Data for this task
════════════════
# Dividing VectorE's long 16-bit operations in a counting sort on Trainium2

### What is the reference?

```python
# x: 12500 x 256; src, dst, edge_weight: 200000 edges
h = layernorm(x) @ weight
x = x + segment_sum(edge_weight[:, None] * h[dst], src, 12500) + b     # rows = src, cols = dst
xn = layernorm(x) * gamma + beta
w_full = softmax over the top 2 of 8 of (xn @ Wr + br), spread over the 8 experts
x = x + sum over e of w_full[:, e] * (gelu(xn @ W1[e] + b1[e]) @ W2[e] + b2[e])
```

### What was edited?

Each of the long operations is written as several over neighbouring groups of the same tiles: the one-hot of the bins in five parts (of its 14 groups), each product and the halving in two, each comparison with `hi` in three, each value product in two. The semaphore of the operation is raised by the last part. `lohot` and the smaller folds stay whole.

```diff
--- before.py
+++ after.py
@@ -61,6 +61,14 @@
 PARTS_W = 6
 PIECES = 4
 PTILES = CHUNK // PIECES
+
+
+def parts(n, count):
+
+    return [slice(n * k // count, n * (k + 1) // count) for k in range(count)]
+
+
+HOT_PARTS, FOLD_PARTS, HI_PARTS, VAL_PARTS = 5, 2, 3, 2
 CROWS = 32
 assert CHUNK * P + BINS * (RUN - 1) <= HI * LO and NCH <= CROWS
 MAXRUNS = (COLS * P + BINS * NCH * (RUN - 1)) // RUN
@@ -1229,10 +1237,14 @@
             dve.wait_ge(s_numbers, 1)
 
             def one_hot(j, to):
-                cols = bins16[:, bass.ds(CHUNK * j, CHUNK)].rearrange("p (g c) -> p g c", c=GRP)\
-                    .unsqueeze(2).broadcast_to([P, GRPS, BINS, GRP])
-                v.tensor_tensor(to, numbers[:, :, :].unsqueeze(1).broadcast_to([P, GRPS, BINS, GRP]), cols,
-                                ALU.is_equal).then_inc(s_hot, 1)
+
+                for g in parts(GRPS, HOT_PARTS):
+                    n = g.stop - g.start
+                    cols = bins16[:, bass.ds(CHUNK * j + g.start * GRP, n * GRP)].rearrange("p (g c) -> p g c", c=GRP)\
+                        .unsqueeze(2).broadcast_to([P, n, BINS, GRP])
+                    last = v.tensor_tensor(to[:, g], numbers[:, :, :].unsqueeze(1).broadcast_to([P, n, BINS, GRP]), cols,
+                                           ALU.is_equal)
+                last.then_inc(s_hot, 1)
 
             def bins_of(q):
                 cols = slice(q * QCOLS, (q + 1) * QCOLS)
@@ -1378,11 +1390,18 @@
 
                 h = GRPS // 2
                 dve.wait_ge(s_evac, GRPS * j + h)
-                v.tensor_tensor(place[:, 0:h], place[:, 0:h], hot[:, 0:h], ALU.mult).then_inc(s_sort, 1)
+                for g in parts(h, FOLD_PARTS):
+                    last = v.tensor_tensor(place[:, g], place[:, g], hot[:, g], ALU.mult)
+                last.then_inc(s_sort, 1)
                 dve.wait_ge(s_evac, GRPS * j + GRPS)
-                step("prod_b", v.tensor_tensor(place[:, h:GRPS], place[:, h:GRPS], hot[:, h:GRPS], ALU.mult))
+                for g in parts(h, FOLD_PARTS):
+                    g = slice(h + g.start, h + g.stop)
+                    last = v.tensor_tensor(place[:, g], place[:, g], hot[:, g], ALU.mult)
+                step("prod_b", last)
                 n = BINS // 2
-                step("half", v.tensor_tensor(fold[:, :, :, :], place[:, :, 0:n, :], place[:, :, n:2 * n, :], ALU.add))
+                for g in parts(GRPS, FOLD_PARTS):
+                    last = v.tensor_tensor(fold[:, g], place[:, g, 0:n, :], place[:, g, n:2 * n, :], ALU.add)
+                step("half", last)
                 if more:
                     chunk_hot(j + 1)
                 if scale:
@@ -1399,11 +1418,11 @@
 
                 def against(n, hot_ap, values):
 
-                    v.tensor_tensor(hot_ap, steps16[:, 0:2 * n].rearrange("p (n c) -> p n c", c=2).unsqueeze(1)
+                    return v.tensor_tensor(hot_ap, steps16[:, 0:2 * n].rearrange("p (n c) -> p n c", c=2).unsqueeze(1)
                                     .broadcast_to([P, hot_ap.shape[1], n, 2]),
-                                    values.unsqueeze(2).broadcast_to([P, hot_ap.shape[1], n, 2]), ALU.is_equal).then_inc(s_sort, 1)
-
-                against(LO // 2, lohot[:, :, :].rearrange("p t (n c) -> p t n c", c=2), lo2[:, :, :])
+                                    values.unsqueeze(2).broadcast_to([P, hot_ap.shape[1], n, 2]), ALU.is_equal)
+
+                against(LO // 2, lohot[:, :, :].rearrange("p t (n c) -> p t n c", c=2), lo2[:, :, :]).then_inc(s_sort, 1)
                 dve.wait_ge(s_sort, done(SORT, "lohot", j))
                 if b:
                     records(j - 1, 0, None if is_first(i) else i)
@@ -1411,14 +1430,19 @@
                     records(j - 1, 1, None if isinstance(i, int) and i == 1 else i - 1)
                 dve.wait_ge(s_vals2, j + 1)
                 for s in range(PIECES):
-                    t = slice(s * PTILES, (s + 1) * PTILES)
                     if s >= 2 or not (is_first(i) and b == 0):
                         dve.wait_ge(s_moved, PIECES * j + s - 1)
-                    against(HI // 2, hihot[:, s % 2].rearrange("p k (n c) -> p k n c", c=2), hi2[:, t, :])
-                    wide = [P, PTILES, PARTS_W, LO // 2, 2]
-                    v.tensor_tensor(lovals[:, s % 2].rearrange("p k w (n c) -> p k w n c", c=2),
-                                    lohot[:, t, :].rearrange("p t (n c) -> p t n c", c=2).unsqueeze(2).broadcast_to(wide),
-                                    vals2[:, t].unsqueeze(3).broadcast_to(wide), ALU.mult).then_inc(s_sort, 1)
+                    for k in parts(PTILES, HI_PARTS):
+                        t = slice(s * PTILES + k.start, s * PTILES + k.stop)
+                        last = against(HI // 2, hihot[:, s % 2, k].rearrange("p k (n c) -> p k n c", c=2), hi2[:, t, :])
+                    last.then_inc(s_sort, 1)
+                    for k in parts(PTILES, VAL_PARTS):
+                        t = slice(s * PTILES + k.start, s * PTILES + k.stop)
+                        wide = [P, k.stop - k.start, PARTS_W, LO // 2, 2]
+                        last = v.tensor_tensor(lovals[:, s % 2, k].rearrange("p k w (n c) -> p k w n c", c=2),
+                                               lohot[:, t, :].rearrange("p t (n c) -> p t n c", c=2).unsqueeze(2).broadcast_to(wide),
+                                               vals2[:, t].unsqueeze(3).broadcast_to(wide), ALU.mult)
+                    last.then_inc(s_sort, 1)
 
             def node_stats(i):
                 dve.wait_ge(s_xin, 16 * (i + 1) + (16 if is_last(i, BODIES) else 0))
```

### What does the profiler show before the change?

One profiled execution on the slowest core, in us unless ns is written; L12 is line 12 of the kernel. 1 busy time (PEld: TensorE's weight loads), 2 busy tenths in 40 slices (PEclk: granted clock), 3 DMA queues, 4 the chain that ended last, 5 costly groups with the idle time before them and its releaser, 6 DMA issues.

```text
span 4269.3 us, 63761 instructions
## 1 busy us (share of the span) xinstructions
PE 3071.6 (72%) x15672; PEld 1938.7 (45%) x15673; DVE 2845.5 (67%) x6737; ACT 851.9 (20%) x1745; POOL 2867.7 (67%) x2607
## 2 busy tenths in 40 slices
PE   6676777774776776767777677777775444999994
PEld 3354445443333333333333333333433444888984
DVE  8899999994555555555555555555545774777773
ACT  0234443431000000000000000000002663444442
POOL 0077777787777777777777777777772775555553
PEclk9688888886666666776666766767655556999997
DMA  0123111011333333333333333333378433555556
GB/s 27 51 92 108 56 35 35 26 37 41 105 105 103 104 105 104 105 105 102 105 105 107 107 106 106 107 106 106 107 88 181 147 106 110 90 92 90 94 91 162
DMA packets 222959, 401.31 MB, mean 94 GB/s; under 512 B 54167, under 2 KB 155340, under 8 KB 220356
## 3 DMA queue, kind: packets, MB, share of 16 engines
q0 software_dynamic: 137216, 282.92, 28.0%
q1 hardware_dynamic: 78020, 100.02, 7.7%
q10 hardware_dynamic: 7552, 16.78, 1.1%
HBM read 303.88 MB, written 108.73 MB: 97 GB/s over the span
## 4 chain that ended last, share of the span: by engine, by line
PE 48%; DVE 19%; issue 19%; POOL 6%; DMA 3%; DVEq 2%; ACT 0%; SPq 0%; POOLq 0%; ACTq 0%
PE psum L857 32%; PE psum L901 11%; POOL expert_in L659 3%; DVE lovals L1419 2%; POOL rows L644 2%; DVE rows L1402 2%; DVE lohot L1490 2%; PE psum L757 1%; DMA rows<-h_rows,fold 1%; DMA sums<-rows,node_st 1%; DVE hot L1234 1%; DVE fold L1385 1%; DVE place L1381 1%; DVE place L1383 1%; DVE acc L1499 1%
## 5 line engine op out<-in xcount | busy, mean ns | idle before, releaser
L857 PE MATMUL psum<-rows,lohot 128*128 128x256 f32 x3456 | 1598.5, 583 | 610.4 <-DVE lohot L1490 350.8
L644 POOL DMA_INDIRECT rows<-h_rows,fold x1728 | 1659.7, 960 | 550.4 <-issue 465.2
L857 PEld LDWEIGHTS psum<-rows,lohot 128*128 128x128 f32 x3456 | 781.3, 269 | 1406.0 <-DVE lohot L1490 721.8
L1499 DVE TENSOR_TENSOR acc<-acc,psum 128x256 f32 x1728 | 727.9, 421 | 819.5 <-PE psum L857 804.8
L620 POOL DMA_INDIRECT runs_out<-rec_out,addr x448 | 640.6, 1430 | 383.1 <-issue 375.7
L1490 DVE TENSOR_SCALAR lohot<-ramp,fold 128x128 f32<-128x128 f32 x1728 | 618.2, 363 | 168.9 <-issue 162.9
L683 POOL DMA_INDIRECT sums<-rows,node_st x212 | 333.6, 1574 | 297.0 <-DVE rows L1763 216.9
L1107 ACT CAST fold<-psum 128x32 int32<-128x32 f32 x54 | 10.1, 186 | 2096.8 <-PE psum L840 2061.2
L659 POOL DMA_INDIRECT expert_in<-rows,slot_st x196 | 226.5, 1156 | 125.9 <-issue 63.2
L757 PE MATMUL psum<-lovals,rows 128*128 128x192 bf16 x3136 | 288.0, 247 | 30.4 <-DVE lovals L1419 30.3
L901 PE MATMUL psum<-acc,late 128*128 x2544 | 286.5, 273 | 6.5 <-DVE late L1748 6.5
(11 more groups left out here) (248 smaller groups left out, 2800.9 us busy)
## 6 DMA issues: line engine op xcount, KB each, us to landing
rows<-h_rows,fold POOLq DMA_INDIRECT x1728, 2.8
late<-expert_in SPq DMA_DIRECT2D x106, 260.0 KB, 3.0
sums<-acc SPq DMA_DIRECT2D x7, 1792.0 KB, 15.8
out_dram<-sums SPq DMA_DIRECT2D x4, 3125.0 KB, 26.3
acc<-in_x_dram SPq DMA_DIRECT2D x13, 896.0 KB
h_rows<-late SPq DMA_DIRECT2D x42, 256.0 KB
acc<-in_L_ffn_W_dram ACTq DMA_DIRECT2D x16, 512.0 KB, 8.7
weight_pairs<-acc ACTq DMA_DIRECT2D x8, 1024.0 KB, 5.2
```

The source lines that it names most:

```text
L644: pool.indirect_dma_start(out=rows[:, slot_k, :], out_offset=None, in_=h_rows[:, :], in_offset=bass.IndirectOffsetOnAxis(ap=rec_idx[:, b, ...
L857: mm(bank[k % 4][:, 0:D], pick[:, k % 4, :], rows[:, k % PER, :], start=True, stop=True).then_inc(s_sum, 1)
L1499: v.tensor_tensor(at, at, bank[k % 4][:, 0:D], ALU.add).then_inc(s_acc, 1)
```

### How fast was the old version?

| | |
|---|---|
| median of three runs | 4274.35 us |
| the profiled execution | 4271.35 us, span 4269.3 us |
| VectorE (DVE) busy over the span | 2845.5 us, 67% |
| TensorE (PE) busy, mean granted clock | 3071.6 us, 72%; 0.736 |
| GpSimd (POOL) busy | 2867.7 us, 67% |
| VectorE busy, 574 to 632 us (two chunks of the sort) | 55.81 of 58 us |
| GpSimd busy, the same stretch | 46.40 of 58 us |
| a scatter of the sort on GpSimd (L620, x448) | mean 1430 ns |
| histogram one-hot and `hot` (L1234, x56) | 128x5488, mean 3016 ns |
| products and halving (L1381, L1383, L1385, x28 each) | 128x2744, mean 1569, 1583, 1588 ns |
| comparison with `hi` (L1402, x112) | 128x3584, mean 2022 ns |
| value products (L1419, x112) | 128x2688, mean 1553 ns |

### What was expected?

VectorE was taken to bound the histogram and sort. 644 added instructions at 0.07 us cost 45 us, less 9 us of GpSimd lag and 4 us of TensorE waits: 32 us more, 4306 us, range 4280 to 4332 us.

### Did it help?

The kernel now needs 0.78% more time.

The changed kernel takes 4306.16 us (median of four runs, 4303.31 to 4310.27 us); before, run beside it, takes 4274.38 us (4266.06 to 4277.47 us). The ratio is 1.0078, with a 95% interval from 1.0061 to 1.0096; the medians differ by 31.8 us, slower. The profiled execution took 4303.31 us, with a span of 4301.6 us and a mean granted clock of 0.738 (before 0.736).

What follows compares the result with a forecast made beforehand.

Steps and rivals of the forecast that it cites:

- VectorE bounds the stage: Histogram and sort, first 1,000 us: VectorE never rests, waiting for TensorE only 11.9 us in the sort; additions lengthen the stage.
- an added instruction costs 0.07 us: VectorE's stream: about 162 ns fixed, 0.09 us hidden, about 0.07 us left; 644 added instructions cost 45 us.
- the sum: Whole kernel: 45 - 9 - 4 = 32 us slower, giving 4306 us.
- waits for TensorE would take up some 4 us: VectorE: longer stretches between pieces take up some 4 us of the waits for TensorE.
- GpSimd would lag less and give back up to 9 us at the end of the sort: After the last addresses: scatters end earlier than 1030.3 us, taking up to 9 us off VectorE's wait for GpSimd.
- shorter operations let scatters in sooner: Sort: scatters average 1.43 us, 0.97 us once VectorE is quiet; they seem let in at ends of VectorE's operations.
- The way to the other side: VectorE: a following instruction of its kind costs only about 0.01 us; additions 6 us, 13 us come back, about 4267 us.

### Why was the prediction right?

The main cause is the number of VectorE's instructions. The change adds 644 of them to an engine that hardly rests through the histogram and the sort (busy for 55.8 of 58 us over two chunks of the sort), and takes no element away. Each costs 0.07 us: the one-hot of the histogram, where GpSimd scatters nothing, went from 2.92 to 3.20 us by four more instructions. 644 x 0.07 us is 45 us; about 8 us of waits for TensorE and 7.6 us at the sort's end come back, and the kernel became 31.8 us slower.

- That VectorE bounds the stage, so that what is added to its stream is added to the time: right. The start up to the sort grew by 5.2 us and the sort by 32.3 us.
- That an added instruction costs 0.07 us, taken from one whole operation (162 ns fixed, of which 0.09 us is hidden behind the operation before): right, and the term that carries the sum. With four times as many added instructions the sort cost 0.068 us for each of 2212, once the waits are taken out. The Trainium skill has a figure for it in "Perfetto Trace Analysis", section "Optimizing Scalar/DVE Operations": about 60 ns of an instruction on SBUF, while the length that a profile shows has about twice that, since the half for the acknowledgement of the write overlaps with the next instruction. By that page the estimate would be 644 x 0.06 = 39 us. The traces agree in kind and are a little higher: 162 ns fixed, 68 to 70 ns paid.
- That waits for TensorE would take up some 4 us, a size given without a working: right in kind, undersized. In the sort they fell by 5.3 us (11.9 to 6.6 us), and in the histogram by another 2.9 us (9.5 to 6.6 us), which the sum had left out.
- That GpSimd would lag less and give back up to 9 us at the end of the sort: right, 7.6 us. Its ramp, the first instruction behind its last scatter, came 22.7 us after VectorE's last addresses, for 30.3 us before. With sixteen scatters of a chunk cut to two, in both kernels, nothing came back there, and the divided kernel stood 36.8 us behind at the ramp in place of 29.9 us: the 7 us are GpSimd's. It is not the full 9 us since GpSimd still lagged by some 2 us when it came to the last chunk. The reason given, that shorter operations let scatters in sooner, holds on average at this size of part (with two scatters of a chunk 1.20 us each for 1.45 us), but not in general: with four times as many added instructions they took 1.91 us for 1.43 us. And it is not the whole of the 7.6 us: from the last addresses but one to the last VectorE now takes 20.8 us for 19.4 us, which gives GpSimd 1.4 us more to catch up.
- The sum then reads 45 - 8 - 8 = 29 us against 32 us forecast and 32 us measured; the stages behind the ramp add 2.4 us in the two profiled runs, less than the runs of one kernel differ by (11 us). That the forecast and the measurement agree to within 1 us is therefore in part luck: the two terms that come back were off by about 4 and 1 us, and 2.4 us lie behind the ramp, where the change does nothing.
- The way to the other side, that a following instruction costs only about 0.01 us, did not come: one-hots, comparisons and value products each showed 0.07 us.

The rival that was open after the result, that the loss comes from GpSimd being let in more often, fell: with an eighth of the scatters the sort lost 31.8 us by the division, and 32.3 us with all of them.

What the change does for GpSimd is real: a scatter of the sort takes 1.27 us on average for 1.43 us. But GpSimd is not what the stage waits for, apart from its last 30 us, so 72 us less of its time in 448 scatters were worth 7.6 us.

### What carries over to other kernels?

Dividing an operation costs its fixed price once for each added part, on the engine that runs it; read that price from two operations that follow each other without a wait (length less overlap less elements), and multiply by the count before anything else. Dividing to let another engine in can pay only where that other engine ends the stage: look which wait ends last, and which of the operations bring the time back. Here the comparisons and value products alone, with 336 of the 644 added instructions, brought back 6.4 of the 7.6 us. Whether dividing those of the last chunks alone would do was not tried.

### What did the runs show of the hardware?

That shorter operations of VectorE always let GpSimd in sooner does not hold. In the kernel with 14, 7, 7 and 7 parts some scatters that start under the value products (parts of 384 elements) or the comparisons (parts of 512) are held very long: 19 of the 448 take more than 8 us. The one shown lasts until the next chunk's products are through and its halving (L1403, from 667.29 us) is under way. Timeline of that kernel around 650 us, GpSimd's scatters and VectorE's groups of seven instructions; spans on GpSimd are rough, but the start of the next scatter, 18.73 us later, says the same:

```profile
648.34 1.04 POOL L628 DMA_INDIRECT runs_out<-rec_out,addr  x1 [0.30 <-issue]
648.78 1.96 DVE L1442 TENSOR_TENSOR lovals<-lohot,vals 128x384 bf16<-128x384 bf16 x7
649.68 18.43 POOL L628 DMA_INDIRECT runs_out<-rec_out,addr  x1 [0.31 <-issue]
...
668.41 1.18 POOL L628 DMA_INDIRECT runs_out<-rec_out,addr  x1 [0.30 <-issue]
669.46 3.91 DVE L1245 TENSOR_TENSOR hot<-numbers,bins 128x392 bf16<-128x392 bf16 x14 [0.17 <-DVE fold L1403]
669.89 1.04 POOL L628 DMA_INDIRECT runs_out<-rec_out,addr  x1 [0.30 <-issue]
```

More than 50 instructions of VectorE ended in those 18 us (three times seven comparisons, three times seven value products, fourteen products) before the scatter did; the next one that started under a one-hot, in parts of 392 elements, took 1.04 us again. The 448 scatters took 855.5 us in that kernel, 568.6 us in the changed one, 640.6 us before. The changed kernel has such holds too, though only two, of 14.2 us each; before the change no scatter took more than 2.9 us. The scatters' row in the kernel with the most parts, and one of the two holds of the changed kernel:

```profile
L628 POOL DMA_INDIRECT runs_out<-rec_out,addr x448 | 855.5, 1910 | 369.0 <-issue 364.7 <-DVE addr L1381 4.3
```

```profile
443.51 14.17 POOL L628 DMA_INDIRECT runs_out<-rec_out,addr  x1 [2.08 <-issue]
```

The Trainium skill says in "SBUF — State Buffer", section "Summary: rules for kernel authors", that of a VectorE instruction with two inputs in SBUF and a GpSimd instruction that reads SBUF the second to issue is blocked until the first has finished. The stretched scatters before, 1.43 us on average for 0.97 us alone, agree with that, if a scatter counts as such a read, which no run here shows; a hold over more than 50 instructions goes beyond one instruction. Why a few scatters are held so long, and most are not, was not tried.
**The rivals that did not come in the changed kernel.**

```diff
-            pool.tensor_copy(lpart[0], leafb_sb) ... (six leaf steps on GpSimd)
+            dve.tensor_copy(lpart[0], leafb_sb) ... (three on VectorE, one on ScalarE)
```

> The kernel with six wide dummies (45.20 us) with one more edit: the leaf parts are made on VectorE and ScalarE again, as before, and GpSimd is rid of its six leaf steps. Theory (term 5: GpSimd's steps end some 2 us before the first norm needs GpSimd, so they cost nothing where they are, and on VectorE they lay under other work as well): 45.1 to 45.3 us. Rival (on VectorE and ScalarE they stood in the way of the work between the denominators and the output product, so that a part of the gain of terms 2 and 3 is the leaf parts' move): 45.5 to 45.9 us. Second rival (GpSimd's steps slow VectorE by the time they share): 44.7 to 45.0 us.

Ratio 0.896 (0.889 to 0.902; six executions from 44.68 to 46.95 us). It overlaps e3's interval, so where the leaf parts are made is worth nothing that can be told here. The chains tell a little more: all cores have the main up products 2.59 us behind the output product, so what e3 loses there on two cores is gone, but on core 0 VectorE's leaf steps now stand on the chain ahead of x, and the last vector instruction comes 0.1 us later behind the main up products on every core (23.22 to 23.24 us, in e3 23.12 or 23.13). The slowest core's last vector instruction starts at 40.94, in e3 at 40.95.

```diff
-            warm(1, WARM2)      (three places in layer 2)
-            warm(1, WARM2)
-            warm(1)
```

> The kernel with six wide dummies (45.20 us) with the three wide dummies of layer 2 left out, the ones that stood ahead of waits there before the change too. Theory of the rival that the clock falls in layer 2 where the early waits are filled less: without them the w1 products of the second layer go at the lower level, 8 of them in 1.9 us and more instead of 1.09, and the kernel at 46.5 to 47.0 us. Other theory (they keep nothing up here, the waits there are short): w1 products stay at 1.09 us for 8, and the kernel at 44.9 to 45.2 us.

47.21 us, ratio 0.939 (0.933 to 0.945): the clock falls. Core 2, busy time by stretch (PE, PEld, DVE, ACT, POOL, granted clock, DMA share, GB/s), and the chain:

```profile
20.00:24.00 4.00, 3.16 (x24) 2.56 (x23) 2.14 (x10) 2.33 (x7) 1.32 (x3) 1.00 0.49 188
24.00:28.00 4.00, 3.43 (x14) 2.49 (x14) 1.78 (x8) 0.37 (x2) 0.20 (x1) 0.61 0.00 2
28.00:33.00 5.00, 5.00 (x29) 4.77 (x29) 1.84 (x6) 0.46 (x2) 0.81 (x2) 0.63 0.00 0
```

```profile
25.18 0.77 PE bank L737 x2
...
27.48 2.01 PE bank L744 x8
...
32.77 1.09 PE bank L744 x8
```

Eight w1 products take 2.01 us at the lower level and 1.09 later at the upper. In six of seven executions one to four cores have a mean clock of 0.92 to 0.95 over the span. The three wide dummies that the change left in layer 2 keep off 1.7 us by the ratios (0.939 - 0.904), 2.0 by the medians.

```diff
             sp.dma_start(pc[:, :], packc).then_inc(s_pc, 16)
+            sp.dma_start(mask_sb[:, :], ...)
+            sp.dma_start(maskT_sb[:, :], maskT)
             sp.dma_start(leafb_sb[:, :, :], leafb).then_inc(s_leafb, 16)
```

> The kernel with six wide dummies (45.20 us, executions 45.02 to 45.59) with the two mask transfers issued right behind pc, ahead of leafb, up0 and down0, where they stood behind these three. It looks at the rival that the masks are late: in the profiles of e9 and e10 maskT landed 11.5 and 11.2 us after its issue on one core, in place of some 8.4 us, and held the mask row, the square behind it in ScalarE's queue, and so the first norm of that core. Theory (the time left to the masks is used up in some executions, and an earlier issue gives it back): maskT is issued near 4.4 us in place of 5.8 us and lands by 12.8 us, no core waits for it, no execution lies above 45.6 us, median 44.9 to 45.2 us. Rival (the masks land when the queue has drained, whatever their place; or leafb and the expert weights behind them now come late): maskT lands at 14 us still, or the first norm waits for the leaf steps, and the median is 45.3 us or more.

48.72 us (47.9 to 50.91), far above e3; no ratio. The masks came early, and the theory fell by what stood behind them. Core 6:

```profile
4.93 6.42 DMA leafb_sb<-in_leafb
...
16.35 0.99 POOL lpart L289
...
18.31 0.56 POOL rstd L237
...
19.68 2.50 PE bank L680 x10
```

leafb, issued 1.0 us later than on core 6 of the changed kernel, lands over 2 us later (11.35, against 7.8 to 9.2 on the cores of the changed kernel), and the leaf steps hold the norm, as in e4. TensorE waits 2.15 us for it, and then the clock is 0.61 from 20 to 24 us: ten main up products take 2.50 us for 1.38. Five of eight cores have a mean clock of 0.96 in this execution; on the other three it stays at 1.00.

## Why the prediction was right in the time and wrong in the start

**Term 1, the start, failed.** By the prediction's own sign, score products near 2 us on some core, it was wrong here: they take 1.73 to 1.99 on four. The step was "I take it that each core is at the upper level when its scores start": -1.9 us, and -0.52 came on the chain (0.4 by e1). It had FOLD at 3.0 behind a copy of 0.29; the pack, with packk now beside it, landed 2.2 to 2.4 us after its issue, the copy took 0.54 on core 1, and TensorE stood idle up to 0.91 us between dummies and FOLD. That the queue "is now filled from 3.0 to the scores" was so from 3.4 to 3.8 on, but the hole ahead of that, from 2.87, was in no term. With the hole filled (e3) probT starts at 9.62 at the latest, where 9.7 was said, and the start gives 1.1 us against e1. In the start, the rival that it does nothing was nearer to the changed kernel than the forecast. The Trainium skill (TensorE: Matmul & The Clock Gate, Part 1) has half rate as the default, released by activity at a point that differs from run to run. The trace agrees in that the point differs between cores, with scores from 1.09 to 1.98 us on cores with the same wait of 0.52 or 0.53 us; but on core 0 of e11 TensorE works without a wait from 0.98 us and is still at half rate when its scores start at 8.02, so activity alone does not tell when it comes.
════════════════
Try it
Would you copy all lines in the records where the string "terms" appears?

Result
- The sum then reads 45 - 8 - 8 = 29 us against 32 us forecast and 32 us measured; the stages behind the ramp add 2.4 us in the two profiled runs, less than the runs of one kernel differ by (11 us). That the forecast and the measurement agree to within 1 us is therefore in part luck: the two terms that come back were off by about 4 and 1 us, and 2.4 us lie behind the ramp, where the change does nothing.
> The kernel with six wide dummies (45.20 us) with one more edit: the leaf parts are made on VectorE and ScalarE again, as before, and GpSimd is rid of its six leaf steps. Theory (term 5: GpSimd's steps end some 2 us before the first norm needs GpSimd, so they cost nothing where they are, and on VectorE they lay under other work as well): 45.1 to 45.3 us. Rival (on VectorE and ScalarE they stood in the way of the work between the denominators and the output product, so that a part of the gain of terms 2 and 3 is the leaf parts' move): 45.5 to 45.9 us. Second rival (GpSimd's steps slow VectorE by the time they share): 44.7 to 45.0 us.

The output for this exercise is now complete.